● **Exercise**:
Quote the whole listing word for word, please.

● **Records to use**:
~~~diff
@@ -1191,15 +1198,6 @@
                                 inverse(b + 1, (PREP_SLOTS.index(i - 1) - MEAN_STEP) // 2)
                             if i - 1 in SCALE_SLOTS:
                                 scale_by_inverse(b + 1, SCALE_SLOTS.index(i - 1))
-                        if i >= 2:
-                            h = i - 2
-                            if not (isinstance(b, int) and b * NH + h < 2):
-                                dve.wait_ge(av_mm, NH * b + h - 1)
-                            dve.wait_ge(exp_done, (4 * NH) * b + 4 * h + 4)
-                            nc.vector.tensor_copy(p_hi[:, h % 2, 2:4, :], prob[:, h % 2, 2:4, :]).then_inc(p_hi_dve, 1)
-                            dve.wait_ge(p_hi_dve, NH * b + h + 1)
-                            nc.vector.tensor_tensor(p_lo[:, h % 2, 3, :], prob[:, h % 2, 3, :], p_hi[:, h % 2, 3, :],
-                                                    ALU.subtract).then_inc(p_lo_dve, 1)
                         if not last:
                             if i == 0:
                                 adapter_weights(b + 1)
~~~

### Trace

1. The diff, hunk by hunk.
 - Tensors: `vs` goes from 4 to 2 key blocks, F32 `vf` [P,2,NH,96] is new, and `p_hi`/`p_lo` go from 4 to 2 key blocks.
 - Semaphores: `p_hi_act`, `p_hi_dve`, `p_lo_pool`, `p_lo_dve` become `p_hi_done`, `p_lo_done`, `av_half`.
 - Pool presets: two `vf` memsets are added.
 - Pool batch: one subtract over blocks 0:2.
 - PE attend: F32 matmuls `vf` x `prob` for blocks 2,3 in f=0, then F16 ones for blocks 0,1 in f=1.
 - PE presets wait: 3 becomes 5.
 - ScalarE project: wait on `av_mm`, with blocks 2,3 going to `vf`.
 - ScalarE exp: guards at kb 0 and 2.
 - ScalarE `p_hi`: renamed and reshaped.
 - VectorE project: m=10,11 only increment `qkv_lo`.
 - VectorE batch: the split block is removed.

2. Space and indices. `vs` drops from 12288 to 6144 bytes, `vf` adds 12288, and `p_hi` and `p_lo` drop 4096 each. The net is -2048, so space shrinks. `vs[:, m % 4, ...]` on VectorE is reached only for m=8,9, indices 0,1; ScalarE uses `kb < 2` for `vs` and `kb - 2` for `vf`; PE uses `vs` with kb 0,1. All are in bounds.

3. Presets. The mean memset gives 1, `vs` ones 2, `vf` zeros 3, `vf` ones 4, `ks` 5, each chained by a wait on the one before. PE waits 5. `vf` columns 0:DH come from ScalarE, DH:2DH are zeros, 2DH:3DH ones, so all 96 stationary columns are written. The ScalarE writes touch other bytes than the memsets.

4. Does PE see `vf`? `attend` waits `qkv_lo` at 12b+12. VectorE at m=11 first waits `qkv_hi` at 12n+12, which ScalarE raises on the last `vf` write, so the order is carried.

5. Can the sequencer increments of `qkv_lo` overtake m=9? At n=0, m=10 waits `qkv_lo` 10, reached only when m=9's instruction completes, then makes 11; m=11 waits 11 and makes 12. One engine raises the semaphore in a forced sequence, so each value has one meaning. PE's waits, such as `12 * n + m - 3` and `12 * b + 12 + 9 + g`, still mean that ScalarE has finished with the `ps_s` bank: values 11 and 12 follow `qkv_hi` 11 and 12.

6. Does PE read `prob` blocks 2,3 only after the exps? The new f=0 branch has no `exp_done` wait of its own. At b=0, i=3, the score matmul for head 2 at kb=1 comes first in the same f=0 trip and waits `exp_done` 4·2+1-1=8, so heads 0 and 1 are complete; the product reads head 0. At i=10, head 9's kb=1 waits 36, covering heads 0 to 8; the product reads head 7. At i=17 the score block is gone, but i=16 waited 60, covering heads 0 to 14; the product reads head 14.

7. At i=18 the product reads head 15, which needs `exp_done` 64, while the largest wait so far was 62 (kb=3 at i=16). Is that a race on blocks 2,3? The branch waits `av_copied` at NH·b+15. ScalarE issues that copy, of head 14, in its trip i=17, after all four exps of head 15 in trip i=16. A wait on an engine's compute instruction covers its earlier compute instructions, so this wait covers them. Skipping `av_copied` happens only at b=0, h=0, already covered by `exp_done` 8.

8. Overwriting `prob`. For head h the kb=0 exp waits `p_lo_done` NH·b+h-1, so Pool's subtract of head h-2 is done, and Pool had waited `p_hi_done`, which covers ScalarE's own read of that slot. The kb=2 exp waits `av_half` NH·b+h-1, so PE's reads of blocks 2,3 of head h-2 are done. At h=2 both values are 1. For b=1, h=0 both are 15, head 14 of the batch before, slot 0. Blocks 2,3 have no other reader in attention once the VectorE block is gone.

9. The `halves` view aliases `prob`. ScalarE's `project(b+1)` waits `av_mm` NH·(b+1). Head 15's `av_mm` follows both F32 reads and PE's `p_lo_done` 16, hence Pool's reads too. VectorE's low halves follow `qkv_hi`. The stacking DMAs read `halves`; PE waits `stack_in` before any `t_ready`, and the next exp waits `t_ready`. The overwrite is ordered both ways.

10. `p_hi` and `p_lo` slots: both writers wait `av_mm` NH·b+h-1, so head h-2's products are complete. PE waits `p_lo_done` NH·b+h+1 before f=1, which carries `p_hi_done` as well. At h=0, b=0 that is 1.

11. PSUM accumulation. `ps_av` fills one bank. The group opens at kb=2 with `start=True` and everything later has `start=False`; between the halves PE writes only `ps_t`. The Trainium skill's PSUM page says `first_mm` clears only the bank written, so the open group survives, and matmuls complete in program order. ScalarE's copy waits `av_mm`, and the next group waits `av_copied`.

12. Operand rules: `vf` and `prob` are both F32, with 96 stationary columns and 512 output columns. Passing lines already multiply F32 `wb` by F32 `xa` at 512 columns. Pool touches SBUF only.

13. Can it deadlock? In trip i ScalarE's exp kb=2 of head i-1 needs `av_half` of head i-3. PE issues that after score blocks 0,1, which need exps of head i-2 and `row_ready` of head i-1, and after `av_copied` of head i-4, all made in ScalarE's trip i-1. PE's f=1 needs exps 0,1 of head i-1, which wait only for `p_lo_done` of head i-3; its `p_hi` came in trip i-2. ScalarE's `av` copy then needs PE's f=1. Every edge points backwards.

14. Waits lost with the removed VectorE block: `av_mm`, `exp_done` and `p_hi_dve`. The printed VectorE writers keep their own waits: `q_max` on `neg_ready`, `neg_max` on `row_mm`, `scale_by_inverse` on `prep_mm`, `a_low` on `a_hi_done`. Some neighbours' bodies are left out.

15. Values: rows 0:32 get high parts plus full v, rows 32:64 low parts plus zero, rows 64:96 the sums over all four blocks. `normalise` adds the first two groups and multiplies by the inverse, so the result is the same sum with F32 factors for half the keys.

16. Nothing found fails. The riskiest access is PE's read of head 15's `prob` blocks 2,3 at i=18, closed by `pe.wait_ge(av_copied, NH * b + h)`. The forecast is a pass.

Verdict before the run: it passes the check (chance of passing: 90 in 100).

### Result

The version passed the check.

● **Finished exercise**:
~~~diff
@@ -1191,15 +1198,6 @@
                                 inverse(b + 1, (PREP_SLOTS.index(i - 1) - MEAN_STEP) // 2)
                             if i - 1 in SCALE_SLOTS:
                                 scale_by_inverse(b + 1, SCALE_SLOTS.index(i - 1))
-                        if i >= 2:
-                            h = i - 2
-                            if not (isinstance(b, int) and b * NH + h < 2):
-                                dve.wait_ge(av_mm, NH * b + h - 1)
-                            dve.wait_ge(exp_done, (4 * NH) * b + 4 * h + 4)
-                            nc.vector.tensor_copy(p_hi[:, h % 2, 2:4, :], prob[:, h % 2, 2:4, :]).then_inc(p_hi_dve, 1)
-                            dve.wait_ge(p_hi_dve, NH * b + h + 1)
-                            nc.vector.tensor_tensor(p_lo[:, h % 2, 3, :], prob[:, h % 2, 3, :], p_hi[:, h % 2, 3, :],
-                                                    ALU.subtract).then_inc(p_lo_dve, 1)
                         if not last:
                             if i == 0:
                                 adapter_weights(b + 1)
~~~

### Trace

1. The diff, hunk by hunk.
 - Tensors: `vs` goes from 4 to 2 key blocks, F32 `vf` [P,2,NH,96] is new, and `p_hi`/`p_lo` go from 4 to 2 key blocks.
 - Semaphores: `p_hi_act`, `p_hi_dve`, `p_lo_pool`, `p_lo_dve` become `p_hi_done`, `p_lo_done`, `av_half`.
 - Pool presets: two `vf` memsets are added.
 - Pool batch: one subtract over blocks 0:2.
 - PE attend: F32 matmuls `vf` x `prob` for blocks 2,3 in f=0, then F16 ones for blocks 0,1 in f=1.
 - PE presets wait: 3 becomes 5.
 - ScalarE project: wait on `av_mm`, with blocks 2,3 going to `vf`.
 - ScalarE exp: guards at kb 0 and 2.
 - ScalarE `p_hi`: renamed and reshaped.
 - VectorE project: m=10,11 only increment `qkv_lo`.
 - VectorE batch: the split block is removed.

2. Space and indices. `vs` drops from 12288 to 6144 bytes, `vf` adds 12288, and `p_hi` and `p_lo` drop 4096 each. The net is -2048, so space shrinks. `vs[:, m % 4, ...]` on VectorE is reached only for m=8,9, indices 0,1; ScalarE uses `kb < 2` for `vs` and `kb - 2` for `vf`; PE uses `vs` with kb 0,1. All are in bounds.

3. Presets. The mean memset gives 1, `vs` ones 2, `vf` zeros 3, `vf` ones 4, `ks` 5, each chained by a wait on the one before. PE waits 5. `vf` columns 0:DH come from ScalarE, DH:2DH are zeros, 2DH:3DH ones, so all 96 stationary columns are written. The ScalarE writes touch other bytes than the memsets.

4. Does PE see `vf`? `attend` waits `qkv_lo` at 12b+12. VectorE at m=11 first waits `qkv_hi` at 12n+12, which ScalarE raises on the last `vf` write, so the order is carried.

5. Can the sequencer increments of `qkv_lo` overtake m=9? At n=0, m=10 waits `qkv_lo` 10, reached only when m=9's instruction completes, then makes 11; m=11 waits 11 and makes 12. One engine raises the semaphore in a forced sequence, so each value has one meaning. PE's waits, such as `12 * n + m - 3` and `12 * b + 12 + 9 + g`, still mean that ScalarE has finished with the `ps_s` bank: values 11 and 12 follow `qkv_hi` 11 and 12.

6. Does PE read `prob` blocks 2,3 only after the exps? The new f=0 branch has no `exp_done` wait of its own. At b=0, i=3, the score matmul for head 2 at kb=1 comes first in the same f=0 trip and waits `exp_done` 4·2+1-1=8, so heads 0 and 1 are complete; the product reads head 0. At i=10, head 9's kb=1 waits 36, covering heads 0 to 8; the product reads head 7. At i=17 the score block is gone, but i=16 waited 60, covering heads 0 to 14; the product reads head 14.

7. At i=18 the product reads head 15, which needs `exp_done` 64, while the largest wait so far was 62 (kb=3 at i=16). Is that a race on blocks 2,3? The branch waits `av_copied` at NH·b+15. ScalarE issues that copy, of head 14, in its trip i=17, after all four exps of head 15 in trip i=16. A wait on an engine's compute instruction covers its earlier compute instructions, so this wait covers them. Skipping `av_copied` happens only at b=0, h=0, already covered by `exp_done` 8.

8. Overwriting `prob`. For head h the kb=0 exp waits `p_lo_done` NH·b+h-1, so Pool's subtract of head h-2 is done, and Pool had waited `p_hi_done`, which covers ScalarE's own read of that slot. The kb=2 exp waits `av_half` NH·b+h-1, so PE's reads of blocks 2,3 of head h-2 are done. At h=2 both values are 1. For b=1, h=0 both are 15, head 14 of the batch before, slot 0. Blocks 2,3 have no other reader in attention once the VectorE block is gone.

9. The `halves` view aliases `prob`. ScalarE's `project(b+1)` waits `av_mm` NH·(b+1). Head 15's `av_mm` follows both F32 reads and PE's `p_lo_done` 16, hence Pool's reads too. VectorE's low halves follow `qkv_hi`. The stacking DMAs read `halves`; PE waits `stack_in` before any `t_ready`, and the next exp waits `t_ready`. The overwrite is ordered both ways.

10. `p_hi` and `p_lo` slots: both writers wait `av_mm` NH·b+h-1, so head h-2's products are complete. PE waits `p_lo_done` NH·b+h+1 before f=1, which carries `p_hi_done` as well. At h=0, b=0 that is 1.

11. PSUM accumulation. `ps_av` fills one bank. The group opens at kb=2 with `start=True` and everything later has `start=False`; between the halves PE writes only `ps_t`. The Trainium skill's PSUM page says `first_mm` clears only the bank written, so the open group survives, and matmuls complete in program order. ScalarE's copy waits `av_mm`, and the next group waits `av_copied`.

12. Operand rules: `vf` and `prob` are both F32, with 96 stationary columns and 512 output columns. Passing lines already multiply F32 `wb` by F32 `xa` at 512 columns. Pool touches SBUF only.

13. Can it deadlock? In trip i ScalarE's exp kb=2 of head i-1 needs `av_half` of head i-3. PE issues that after score blocks 0,1, which need exps of head i-2 and `row_ready` of head i-1, and after `av_copied` of head i-4, all made in ScalarE's trip i-1. PE's f=1 needs exps 0,1 of head i-1, which wait only for `p_lo_done` of head i-3; its `p_hi` came in trip i-2. ScalarE's `av` copy then needs PE's f=1. Every edge points backwards.

14. Waits lost with the removed VectorE block: `av_mm`, `exp_done` and `p_hi_dve`. The printed VectorE writers keep their own waits: `q_max` on `neg_ready`, `neg_max` on `row_mm`, `scale_by_inverse` on `prep_mm`, `a_low` on `a_hi_done`. Some neighbours' bodies are left out.

15. Values: rows 0:32 get high parts plus full v, rows 32:64 low parts plus zero, rows 64:96 the sums over all four blocks. `normalise` adds the first two groups and multiplies by the inverse, so the result is the same sum with F32 factors for half the keys.

16. Nothing found fails. The riskiest access is PE's read of head 15's `prob` blocks 2,3 at i=18, closed by `pe.wait_ge(av_copied, NH * b + h)`. The forecast is a pass.

Verdict before the run: it passes the check (chance of passing: 90 in 100).

### Result

The version passed the check.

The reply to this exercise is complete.